Columna publicada en Nueva Ciudad.
“El arquitecto Pei trata al patio del Louvre como si fuera un anexo de Disneylandia”
André Fermigier / Le Monde / enero de 1984
Mitterrand había decidido incorporar al museo el ala norte del edificio, hasta ese momento ocupada por el ministerio de Finanzas, para permitir la exhibición de obras almacenadas en los depósitos. La propuesta de Pei resolvía el problema del acceso al museo ampliado, que presentaba una forma de “herradura”.
Hoy la pirámide es un hito parisino respetado por todos- además de ser la obra del Louvre más admirada luego de la Gioconda y la Venus de Milo- pero su génesis no conoció esa unanimidad.
En 1984, el anuncio del proyecto generó el inmediato rechazo de la oposición de derecha pero también de la Comisión de Monumentos Históricos, de varios medios (en particular Le Figaro, una especie de La Nación francesa) y de una parte significativa de la opinión pública indignada por la “destrucción” de la cour Napoléon, el patio donde se ubicaría la pirámide. La decisión de Mitterrand de encargar el proyecto de forma directa al arquitecto norteamericano- eludiendo el sistema de concurso utilizado en todos los otros proyectos presidenciales- indignó también a muchos arquitectos franceses y fortaleció la crítica de “faraón” que recibió el presidente.
Algunos críticos sofisticados, como el columnista del diario Le Monde citado al principio de esta columna, lamentaban lo que veían como una profanación del templo de la cultura. Y, en rigor de verdad, no se equivocaron: el Louvre pasó de tener menos de 3 millones de visitantes por año a recibir casi 10 millones. Además, muchos de esos visitantes sólo quieren ver la pirámide: miles de parejas se fotografían delante de la obra de Pei como otras lo hacen delante de la torre del ingeniero Eiffel, ese otro artífice de la cultura popular que tanto despreciaron los críticos sofisticados (el escritor Guy de Maupassant, que la detestaba, solía almorzar en el restaurante de la torre argumentando que era el único lugar de Paris donde no la veía.)
La pirámide del Louvre no sólo resolvió un problema específico -el acceso al edificio ampliado- sino que generó un nuevo hito para la ciudad: Le Figaro llegó a celebrar uno de sus aniversarios con un cóctel en el hall de aquella a la que había denostado. La decisión de Mitterrand y el trabajo de Pei, además, transformaron un museo para iniciados en un generoso espacio popular visitado por millones de personas, generando riqueza y PBI.
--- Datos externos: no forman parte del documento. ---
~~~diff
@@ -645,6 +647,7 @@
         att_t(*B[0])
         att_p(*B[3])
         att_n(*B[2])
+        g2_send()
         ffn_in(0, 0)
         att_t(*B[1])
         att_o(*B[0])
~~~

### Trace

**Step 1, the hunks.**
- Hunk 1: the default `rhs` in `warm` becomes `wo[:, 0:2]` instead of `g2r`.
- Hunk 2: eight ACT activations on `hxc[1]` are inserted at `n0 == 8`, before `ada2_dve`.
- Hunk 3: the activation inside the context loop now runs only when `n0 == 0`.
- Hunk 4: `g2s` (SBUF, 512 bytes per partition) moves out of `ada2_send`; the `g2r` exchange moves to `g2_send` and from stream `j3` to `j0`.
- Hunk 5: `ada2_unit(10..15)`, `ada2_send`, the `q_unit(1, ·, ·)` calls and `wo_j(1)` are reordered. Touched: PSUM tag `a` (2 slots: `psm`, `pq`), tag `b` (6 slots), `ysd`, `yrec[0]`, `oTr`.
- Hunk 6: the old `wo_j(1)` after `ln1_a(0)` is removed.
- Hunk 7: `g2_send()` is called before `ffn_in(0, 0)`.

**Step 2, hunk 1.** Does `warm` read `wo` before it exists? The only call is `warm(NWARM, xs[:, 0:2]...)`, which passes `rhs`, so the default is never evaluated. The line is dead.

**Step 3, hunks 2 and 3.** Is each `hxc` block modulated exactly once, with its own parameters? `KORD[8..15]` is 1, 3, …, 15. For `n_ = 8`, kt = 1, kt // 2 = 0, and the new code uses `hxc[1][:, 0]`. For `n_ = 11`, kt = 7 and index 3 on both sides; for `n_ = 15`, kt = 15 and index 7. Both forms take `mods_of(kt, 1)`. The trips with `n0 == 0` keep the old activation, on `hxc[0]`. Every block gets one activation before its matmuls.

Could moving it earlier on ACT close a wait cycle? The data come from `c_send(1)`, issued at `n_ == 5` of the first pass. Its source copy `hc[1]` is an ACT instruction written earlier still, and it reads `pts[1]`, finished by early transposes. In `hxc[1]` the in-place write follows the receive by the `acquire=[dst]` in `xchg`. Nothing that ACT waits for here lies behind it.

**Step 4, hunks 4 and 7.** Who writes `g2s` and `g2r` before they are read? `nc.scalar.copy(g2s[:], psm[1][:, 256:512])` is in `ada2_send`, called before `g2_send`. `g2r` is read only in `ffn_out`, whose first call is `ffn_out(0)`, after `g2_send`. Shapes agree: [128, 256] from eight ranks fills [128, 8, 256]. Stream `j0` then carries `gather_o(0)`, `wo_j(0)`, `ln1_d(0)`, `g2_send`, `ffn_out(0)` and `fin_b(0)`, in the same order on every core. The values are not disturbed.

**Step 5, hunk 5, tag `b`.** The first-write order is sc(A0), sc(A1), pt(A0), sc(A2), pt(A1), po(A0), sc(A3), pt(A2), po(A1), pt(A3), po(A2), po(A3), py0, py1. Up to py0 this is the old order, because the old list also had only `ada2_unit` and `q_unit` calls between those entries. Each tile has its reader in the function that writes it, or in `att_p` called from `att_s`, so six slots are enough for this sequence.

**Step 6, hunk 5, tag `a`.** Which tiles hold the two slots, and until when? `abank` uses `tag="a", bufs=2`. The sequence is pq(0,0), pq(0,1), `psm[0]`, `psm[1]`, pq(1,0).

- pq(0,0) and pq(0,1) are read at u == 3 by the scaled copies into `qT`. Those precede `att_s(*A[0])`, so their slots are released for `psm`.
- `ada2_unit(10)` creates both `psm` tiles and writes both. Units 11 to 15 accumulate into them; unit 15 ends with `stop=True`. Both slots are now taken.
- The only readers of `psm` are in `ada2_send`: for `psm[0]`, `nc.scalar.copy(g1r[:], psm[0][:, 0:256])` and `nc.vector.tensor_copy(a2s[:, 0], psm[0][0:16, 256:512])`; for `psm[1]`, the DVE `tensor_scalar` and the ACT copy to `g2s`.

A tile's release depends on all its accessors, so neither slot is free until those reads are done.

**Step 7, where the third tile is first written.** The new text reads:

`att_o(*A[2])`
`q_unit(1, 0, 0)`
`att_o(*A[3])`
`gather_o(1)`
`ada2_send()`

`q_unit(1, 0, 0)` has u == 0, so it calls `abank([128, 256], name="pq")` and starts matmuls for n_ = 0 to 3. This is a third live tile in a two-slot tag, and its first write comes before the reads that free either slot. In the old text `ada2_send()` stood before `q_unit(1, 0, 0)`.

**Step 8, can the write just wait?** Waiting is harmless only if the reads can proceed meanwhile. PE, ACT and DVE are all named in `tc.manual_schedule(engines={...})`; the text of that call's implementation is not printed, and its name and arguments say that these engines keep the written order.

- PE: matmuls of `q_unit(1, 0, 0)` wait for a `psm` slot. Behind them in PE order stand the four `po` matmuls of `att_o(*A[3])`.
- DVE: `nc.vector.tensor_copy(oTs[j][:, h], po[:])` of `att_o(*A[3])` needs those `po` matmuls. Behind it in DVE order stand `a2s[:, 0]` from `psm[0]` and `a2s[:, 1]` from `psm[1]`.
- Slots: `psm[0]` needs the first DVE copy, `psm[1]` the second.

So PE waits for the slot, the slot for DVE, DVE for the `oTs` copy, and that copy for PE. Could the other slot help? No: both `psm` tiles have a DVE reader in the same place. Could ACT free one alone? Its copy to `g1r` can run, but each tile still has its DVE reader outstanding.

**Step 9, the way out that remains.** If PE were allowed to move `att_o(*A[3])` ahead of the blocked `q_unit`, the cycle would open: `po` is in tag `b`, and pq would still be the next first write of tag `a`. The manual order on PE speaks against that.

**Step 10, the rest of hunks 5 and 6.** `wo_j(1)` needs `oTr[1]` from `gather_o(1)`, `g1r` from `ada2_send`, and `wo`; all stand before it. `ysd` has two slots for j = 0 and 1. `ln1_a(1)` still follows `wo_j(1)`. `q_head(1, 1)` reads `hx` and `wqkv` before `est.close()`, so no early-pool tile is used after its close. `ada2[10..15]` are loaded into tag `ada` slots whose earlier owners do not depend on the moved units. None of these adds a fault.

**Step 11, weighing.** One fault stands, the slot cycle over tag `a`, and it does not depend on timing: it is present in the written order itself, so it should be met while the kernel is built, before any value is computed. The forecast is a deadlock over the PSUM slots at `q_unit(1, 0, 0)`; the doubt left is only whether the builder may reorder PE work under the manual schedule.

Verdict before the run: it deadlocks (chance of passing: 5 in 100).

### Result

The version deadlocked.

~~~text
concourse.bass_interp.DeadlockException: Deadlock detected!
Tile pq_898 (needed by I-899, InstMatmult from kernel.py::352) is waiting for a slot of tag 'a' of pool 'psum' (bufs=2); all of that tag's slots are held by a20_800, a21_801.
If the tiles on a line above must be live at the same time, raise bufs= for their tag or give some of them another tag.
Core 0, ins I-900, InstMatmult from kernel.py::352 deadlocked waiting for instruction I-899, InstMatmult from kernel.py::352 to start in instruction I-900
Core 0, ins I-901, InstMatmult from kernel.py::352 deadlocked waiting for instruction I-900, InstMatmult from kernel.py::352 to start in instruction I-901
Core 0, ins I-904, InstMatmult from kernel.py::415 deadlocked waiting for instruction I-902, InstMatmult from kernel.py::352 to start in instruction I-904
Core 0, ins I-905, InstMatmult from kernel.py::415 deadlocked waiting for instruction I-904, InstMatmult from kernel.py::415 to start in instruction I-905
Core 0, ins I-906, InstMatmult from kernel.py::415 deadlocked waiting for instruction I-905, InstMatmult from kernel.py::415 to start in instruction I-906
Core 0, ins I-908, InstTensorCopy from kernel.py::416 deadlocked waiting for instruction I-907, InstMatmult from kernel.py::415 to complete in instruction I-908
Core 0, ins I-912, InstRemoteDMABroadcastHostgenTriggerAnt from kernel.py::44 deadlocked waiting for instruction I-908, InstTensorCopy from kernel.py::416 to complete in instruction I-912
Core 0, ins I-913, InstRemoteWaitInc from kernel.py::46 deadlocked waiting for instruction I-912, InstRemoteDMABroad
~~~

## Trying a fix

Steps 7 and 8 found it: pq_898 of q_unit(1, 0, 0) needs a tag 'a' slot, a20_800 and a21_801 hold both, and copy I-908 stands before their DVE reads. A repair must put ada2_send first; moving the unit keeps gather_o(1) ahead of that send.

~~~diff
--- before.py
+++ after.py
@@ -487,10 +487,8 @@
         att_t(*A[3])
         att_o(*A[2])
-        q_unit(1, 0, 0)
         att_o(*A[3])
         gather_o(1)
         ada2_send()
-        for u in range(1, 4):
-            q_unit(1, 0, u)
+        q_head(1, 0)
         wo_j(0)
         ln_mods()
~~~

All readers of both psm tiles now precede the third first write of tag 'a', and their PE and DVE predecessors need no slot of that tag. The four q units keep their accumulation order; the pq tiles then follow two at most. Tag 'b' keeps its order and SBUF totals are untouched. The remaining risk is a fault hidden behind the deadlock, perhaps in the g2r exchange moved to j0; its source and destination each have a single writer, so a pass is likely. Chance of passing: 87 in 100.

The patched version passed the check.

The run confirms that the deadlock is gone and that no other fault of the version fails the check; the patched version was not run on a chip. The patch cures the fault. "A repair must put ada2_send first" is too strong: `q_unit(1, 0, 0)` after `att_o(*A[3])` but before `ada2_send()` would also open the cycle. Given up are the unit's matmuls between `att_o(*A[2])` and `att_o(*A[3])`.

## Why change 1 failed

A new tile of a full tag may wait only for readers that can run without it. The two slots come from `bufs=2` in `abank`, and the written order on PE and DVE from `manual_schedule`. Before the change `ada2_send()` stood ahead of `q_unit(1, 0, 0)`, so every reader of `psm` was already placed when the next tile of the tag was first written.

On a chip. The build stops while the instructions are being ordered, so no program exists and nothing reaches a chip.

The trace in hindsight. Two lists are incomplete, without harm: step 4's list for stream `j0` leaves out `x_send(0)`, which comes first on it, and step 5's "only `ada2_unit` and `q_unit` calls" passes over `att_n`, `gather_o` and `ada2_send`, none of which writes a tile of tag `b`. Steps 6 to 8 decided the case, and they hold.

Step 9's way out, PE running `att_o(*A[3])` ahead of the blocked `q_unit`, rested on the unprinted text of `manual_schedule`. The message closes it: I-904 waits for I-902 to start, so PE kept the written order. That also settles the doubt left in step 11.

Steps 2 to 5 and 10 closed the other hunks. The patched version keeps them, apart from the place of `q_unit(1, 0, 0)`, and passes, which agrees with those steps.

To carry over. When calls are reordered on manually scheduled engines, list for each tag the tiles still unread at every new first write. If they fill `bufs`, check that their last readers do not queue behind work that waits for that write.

La reciente inauguración del Centro Cultural Kirchner en el antiguo Palacio de Correos y Telégrafos suscitó críticas apasionadas debido a su nombre, su costo, su tamaño o la aparente falta de seriedad en su programación. Al igual que ocurrió con los “grandes proyectos” de Mitterrand, las críticas y apoyos suelen corresponder tanto a los lineamientos políticos como a una cierta alergia a la cultura popular.
Prenda de canje de una de las últimas privatizaciones de los ´90, el Palacio de Correos podría haber terminado como alguno de los negocios inmobiliarios privados con activos públicos tan preciados por nuestros liberales. Haber evitado esa opción es de por sí una buena noticia. El muy buen proyecto de los arquitectos Enrique Bares, Federico Bares, Nicolás Bares, Daniel Becker, Claudio Ferrari y Florencia Schnack es otra buena noticia.
Se trata de un espacio de 100.000 m2 de acceso gratuito, con salas dedicadas a la difusión de la música, las artes plásticas y el cine. Eso es lo que realmente cuenta, la riqueza y el PBI que esa generosidad pública van a aportar, como ocurrió con la pirámide del Louvre.
El resto -las críticas por el nombre, por los gustos de “la arquitecta egipcia”, por la programación aún no detallada o el inevitable desborde de un espacio popular- se los dejamos a las lloronas ilustradas que, como André Fermigier, mañana ya habremos olvidado.